Data items:
+++
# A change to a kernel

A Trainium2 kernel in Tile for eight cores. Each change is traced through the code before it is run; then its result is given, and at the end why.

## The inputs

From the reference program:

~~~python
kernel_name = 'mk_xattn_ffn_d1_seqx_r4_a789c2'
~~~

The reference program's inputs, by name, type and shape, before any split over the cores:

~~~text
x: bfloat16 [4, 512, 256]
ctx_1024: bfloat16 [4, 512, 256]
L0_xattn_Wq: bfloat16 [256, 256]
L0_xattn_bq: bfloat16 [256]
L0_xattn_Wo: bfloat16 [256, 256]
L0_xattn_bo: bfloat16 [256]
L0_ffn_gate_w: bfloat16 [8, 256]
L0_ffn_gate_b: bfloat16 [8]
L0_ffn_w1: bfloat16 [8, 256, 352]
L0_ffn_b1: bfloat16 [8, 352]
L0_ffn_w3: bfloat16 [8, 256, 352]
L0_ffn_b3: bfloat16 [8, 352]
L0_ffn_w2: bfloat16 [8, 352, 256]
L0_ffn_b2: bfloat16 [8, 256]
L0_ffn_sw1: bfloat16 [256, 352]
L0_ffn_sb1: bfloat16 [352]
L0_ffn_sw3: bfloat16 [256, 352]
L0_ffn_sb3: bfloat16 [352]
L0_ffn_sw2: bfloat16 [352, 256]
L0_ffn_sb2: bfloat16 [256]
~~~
+++
### What you need to do
Copy the entries above exactly, but only from the line holding "L0_xattn_Wo: bfloat16 [256, 256]" through the line holding "L0_ffn_w2: bfloat16 [8, 352, 256]", both included.

### Result for this task
L0_xattn_Wo: bfloat16 [256, 256]
L0_xattn_bo: bfloat16 [256]
L0_ffn_gate_w: bfloat16 [8, 256]
L0_ffn_gate_b: bfloat16 [8]
L0_ffn_w1: bfloat16 [8, 256, 352]
L0_ffn_b1: bfloat16 [8, 352]
L0_ffn_w3: bfloat16 [8, 256, 352]
L0_ffn_b3: bfloat16 [8, 352]
L0_ffn_w2: bfloat16 [8, 352, 256]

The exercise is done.